Avec un ton irrévérencieux et offensif, l’auteur déconstruit les préjugés, les idées toutes faites sur la culture de l’est. D’ailleurs, qu’est-ce qui, chez cet homme, intéresse les habitants de l’ouest ? Son parcours d’expatrié de l’est, « émigré » à l’ouest. Ceci il n’en veut pas, il ne désire à aucun prix devenir une mascotte. D’ailleurs, s’appuyant sur le cas d’un touriste des Balkans en direction de l’ouest, il affiche les difficultés, les obstacles : « Si un artiste de mon pays veut visiter la Grande-Bretagne, il doit d’abord trouver quelqu’un qui lui fera parvenir une invitation officielle, puis il doit envoyer à l’ambassade un exemplaire récent de sa feuille de paye, une copie de son contrat de travail, le solde de son compte bancaire, remplir un formulaire de demande de visa, prendre rendez-vous, se rendre au consulat à l’heure précise, pas une minute avant ou après, passer devant un détecteur de métal, laisser les empreintes de ses dix doigts, une photographie biométrique des yeux, attendre d’être appelé par le haut-parleur, déposer les documents, repartir chez lui, attendre pendant une semaine, et prier ». En effet, la Macédoine ne fait toujours pas partie de l’Union Européenne.
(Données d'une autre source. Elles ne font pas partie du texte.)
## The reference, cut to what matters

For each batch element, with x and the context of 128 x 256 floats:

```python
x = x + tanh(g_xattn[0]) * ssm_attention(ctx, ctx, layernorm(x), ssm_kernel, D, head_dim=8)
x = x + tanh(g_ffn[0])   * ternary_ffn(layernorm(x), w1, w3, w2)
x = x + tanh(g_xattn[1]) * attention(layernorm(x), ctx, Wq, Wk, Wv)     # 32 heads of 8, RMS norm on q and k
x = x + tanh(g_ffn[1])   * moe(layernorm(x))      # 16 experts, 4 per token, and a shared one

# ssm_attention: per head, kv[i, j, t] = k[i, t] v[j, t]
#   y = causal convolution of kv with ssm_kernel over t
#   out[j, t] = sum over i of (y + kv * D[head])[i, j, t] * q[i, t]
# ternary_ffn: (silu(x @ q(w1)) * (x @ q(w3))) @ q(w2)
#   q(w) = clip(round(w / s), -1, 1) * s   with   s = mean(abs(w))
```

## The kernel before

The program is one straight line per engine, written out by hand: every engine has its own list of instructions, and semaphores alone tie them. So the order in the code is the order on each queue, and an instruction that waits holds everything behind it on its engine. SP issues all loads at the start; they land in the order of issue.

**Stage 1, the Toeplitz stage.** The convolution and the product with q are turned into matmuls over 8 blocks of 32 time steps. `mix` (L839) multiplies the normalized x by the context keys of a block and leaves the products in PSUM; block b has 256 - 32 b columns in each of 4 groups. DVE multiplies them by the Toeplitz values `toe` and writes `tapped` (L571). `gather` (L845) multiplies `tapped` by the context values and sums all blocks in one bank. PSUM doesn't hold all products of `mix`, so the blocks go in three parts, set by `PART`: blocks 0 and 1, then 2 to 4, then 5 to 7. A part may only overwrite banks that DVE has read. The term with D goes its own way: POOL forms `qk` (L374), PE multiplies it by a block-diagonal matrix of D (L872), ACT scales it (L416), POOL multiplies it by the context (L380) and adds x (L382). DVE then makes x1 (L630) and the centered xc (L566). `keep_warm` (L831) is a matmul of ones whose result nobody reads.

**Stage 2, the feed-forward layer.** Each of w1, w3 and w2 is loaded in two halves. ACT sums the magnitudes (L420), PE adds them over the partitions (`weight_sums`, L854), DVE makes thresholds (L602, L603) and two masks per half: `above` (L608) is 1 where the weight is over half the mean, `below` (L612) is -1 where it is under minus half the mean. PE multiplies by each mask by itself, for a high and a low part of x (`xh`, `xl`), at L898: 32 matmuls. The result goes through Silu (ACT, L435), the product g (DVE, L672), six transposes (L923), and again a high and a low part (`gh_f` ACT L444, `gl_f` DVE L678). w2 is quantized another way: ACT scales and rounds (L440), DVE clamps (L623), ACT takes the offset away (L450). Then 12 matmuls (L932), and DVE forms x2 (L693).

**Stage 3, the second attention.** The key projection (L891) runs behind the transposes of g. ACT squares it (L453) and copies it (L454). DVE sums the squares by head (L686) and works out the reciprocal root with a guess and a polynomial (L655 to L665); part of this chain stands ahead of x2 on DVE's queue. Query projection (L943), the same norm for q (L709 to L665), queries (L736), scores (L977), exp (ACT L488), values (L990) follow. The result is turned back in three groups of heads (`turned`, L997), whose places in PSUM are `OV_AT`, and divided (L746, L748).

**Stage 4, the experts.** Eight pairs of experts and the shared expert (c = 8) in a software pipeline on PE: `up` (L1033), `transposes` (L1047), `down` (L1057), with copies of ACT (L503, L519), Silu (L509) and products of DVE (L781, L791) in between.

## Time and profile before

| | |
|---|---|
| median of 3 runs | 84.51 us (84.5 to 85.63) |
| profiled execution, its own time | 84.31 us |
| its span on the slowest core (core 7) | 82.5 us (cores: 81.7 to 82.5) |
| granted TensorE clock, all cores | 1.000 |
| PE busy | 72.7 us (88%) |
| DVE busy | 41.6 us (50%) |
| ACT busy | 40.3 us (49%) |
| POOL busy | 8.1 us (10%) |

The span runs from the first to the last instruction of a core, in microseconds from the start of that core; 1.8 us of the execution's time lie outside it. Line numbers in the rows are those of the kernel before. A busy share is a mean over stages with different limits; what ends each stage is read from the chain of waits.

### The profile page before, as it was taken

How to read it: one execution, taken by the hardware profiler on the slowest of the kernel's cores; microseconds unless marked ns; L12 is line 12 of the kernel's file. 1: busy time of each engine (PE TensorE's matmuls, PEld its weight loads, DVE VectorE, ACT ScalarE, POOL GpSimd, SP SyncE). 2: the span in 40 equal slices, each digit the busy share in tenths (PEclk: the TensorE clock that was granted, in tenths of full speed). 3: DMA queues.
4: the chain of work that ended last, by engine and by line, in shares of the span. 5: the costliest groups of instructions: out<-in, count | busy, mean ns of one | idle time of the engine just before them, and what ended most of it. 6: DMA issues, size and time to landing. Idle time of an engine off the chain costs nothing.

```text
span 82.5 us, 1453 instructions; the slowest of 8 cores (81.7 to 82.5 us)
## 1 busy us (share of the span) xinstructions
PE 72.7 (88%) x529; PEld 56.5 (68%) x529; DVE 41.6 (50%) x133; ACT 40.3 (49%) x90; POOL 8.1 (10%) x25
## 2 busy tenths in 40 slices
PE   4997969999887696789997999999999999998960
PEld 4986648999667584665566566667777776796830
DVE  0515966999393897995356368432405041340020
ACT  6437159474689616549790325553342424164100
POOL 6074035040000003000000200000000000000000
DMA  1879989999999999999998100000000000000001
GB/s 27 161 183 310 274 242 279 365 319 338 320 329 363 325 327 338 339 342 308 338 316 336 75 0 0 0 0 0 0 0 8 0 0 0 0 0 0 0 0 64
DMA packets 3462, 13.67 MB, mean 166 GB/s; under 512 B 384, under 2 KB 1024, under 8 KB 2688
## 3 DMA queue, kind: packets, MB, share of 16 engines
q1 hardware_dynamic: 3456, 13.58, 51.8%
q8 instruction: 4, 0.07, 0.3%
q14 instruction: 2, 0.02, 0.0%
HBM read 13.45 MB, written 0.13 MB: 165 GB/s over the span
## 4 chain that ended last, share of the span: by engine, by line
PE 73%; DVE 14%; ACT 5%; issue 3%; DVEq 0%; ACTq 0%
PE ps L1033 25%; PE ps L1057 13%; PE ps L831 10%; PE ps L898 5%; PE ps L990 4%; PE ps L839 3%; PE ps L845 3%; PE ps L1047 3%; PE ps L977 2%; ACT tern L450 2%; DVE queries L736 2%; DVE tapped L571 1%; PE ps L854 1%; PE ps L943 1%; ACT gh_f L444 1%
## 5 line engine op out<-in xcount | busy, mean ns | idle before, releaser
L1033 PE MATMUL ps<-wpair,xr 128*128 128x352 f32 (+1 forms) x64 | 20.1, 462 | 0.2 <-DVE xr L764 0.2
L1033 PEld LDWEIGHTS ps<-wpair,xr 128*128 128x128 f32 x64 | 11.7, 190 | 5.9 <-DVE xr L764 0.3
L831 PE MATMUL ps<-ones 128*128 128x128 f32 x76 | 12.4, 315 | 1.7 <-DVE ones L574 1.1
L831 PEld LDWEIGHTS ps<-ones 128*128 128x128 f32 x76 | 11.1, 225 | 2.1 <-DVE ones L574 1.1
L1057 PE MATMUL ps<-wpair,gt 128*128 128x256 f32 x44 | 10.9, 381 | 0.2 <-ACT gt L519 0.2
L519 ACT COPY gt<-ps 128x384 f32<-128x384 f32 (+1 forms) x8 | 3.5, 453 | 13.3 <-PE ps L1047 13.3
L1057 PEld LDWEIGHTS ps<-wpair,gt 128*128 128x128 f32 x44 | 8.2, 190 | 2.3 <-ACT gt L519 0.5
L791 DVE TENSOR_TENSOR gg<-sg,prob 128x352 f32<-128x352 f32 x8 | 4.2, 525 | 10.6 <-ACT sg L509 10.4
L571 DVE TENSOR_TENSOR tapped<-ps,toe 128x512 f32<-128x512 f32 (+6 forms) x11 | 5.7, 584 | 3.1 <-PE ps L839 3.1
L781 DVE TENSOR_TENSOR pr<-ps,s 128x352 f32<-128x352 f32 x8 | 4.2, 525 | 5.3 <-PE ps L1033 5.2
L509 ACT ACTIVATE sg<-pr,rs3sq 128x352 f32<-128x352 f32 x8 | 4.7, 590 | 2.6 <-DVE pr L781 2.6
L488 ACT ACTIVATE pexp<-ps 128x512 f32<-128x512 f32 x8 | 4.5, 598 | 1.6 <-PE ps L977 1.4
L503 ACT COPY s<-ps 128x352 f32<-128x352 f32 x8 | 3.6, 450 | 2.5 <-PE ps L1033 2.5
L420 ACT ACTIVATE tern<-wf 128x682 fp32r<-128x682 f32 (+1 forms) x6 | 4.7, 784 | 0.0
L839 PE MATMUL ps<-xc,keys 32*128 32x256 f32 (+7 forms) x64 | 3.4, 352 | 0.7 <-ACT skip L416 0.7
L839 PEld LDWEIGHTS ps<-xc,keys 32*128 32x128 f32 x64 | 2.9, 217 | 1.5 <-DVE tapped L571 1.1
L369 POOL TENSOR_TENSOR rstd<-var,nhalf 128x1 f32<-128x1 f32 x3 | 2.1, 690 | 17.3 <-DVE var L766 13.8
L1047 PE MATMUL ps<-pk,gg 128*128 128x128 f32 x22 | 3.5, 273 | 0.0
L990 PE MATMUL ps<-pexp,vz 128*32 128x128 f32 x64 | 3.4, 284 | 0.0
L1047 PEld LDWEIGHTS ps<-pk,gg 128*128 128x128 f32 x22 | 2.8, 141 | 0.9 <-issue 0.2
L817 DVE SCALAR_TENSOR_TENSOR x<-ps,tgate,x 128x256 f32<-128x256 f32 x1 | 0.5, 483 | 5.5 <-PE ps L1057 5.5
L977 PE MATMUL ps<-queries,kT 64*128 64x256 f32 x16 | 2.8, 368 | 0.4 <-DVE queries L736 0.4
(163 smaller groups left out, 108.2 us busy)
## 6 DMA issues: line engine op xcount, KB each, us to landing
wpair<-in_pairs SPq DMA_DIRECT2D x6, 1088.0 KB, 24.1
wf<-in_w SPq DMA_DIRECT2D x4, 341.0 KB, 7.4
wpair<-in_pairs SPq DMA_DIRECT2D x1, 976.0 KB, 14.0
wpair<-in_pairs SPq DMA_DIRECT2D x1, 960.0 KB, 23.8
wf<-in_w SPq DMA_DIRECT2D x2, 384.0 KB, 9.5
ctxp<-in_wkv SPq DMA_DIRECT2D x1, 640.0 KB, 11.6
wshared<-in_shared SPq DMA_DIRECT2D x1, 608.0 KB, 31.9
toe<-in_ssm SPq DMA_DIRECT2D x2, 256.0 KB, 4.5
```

STEFANOVSKI dénonce la bureaucratie kafkaïenne, en donne des exemples. Il ne peut s’empêcher, à notre plus grand bonheur, d’intégrer des scènes théâtrales à ses textes ou ses discours, prenant toujours son public à contre-pied, encore une fois, dans sa logique de ne pas interpréter ce que l’on attend de vous, selon vos origines ethniques ou vos convictions. En spécialiste de SHAKESPEARE, il s’appuie sur lui pour étayer certaines de ses thèses.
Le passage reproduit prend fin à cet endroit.